■ EXERCISE DESCRIPTION: This exercise calls for copying every line below that holds the word "spreads".

■ DATASET RECORDS:

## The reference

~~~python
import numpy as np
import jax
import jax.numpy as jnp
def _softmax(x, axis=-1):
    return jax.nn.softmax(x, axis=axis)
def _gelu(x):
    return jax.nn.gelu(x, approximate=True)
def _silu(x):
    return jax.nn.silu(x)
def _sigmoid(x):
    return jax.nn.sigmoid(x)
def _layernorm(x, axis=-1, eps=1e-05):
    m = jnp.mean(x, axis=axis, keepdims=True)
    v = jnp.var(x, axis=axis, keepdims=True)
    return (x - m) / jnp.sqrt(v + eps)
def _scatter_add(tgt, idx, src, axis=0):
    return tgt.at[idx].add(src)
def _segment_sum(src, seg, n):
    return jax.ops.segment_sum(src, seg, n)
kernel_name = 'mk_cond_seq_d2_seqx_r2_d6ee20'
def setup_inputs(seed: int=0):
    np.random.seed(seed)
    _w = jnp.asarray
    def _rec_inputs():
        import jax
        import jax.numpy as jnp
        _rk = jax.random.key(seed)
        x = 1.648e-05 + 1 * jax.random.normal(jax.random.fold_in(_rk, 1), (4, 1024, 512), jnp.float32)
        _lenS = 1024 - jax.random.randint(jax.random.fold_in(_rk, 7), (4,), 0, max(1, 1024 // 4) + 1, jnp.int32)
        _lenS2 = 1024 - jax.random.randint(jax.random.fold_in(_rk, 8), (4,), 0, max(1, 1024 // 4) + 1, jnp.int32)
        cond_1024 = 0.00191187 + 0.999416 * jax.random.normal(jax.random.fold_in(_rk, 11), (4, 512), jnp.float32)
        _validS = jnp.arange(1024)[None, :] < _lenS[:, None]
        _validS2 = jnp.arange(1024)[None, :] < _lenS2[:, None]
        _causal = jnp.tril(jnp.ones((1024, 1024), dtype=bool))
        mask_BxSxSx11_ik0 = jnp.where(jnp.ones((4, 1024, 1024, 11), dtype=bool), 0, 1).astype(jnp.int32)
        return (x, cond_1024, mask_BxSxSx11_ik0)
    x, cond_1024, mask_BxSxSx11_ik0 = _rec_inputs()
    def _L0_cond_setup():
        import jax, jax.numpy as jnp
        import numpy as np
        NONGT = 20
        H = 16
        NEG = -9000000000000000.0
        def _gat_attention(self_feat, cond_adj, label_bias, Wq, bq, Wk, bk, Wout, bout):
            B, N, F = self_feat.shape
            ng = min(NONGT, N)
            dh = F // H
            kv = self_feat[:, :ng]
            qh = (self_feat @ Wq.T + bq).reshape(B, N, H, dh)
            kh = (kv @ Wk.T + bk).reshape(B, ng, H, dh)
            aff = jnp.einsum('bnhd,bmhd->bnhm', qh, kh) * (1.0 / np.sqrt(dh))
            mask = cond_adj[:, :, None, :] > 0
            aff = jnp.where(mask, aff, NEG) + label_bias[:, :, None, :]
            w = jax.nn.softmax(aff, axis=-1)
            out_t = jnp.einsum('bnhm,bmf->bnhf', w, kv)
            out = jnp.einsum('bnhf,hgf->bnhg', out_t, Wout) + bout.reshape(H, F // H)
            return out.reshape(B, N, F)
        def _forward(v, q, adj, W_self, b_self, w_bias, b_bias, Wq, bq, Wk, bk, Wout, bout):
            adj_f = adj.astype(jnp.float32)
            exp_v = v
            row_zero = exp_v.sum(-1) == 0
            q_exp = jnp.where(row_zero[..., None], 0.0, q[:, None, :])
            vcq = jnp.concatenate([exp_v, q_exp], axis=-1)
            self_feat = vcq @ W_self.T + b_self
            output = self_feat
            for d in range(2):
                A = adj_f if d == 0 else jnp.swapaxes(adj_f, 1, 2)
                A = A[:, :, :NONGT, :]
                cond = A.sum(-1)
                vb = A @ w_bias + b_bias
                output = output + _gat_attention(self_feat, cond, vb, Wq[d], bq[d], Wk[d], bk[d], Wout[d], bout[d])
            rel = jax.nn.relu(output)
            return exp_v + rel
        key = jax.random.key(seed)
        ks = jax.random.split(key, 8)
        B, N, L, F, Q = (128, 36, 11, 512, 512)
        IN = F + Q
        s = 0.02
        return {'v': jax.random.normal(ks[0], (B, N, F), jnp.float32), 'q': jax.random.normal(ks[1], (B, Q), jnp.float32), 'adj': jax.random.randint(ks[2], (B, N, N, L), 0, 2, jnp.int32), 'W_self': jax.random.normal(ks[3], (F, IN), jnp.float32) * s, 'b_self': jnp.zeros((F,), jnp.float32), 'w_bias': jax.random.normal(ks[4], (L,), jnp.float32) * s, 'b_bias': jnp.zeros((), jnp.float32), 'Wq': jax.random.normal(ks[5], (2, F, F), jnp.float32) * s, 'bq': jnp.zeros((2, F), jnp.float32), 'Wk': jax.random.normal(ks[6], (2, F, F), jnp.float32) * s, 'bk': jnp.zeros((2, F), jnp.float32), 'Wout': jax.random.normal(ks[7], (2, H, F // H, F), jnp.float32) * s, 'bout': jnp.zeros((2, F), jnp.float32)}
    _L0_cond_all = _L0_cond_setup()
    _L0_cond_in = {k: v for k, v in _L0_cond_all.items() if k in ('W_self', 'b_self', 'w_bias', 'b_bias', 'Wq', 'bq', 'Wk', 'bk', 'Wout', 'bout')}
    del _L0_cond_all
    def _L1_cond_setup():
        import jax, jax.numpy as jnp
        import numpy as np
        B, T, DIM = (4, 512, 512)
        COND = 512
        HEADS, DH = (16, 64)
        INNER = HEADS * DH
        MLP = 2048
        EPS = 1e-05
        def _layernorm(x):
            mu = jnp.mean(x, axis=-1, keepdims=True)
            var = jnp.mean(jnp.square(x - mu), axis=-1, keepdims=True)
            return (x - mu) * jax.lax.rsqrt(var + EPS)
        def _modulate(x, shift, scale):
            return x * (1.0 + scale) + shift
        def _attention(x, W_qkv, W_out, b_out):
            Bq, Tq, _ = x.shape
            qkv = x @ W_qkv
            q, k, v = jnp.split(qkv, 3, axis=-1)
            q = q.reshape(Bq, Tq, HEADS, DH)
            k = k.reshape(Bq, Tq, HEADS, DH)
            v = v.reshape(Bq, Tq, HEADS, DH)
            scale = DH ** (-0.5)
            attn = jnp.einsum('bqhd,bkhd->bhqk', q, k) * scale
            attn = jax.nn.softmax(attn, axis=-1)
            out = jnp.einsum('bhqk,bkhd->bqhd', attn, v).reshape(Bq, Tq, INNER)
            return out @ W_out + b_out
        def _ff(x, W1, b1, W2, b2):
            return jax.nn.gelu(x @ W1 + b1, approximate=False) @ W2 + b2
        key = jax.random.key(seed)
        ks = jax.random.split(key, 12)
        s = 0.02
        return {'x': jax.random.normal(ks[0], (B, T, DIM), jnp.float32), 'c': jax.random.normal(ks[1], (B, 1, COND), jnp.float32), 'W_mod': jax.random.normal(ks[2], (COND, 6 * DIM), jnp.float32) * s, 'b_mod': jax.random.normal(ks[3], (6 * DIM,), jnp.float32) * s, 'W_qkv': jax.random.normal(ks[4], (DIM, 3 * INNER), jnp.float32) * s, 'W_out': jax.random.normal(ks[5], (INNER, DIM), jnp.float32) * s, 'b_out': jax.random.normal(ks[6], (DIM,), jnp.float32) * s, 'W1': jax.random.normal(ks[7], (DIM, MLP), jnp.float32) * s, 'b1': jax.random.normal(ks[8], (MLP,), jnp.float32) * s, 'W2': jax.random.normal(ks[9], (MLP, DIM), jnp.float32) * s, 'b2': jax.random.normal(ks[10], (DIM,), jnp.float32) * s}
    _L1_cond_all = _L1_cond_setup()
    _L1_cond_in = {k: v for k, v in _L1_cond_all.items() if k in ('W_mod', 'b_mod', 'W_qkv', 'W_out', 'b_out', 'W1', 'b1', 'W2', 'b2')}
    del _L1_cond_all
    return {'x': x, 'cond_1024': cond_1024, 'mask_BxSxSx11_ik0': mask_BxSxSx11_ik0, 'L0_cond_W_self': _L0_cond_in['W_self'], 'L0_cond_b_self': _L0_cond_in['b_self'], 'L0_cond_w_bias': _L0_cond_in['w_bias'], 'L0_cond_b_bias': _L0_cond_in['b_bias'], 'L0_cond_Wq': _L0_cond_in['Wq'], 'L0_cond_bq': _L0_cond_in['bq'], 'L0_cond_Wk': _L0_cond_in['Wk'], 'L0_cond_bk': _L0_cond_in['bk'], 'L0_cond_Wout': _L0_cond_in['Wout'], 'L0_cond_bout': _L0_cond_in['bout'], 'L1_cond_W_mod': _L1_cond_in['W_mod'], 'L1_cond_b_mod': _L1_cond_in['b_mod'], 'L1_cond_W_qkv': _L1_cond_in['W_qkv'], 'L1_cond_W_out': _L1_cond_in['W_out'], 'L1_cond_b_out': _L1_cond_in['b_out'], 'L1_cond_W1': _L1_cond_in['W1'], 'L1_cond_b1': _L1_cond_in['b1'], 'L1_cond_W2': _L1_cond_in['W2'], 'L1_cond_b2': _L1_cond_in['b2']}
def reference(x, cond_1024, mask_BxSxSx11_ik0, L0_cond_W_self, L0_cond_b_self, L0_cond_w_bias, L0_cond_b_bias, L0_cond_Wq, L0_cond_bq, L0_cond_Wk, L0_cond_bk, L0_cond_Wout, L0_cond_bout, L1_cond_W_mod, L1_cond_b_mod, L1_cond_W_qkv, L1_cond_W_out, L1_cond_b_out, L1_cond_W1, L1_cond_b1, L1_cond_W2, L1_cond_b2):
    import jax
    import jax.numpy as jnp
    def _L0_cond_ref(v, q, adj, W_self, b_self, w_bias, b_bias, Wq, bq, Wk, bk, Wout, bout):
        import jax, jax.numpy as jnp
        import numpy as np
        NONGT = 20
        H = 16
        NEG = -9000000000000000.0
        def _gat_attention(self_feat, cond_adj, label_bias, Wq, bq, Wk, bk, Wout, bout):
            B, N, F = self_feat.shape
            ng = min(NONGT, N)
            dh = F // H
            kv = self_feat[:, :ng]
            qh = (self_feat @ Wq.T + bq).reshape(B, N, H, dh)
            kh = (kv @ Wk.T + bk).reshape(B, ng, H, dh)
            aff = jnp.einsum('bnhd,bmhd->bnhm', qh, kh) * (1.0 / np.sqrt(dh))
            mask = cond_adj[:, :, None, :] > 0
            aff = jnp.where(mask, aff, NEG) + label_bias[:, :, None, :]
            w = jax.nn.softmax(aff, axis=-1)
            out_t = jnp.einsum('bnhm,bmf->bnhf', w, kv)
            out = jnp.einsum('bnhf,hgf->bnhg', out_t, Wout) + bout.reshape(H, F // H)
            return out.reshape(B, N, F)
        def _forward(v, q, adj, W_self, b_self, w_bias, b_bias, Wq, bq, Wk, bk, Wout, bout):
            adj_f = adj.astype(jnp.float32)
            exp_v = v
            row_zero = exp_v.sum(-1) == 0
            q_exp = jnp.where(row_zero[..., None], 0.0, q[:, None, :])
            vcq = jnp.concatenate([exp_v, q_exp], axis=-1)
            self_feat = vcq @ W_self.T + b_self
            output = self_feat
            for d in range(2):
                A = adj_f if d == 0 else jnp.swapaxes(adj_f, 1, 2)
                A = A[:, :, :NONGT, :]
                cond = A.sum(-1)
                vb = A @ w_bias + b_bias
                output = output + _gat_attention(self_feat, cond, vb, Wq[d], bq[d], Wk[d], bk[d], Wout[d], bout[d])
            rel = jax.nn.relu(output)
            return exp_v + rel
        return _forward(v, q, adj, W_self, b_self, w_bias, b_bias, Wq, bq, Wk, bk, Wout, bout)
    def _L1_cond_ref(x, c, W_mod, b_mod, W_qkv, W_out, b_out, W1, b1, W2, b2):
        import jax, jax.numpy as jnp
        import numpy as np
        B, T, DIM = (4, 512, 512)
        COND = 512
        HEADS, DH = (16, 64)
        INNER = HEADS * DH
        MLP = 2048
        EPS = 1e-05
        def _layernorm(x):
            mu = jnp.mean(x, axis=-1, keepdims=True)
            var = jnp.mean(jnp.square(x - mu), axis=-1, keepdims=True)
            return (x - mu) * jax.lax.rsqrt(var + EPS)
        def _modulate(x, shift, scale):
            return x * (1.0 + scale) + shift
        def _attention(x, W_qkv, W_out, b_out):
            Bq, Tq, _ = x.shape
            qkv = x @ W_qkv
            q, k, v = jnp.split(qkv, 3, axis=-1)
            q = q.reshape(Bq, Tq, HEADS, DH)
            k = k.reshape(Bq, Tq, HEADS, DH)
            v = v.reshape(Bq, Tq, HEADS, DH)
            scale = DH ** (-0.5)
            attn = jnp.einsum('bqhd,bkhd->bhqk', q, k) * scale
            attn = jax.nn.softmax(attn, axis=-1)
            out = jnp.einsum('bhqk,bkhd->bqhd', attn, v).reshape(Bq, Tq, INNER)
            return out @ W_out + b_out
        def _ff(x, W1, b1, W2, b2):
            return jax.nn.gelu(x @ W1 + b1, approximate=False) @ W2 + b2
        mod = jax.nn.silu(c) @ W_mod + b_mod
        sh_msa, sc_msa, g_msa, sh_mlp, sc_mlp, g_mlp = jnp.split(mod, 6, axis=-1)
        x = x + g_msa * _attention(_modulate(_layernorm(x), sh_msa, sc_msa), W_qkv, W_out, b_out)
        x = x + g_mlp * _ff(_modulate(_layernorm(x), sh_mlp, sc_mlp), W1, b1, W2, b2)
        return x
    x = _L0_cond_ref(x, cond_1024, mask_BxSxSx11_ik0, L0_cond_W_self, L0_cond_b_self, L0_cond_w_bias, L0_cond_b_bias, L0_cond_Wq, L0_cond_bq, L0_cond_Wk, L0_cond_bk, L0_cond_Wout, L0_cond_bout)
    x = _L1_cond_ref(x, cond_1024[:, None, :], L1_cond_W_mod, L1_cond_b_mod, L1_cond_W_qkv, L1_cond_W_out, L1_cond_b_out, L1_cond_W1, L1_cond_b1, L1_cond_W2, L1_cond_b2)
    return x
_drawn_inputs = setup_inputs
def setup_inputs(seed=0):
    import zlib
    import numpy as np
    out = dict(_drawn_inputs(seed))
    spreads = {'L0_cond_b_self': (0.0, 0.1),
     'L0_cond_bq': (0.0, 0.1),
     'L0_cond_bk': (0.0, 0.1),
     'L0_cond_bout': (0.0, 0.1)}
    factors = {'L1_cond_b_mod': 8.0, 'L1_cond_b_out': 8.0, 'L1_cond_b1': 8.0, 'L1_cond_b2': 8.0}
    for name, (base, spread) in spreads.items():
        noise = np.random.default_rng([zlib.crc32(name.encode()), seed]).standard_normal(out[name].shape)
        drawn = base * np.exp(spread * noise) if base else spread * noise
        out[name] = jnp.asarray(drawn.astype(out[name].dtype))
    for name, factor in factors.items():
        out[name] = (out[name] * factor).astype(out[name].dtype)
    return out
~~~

■ PROBLEM SOLUTION:
    spreads = {'L0_cond_b_self': (0.0, 0.1),
    for name, (base, spread) in spreads.items():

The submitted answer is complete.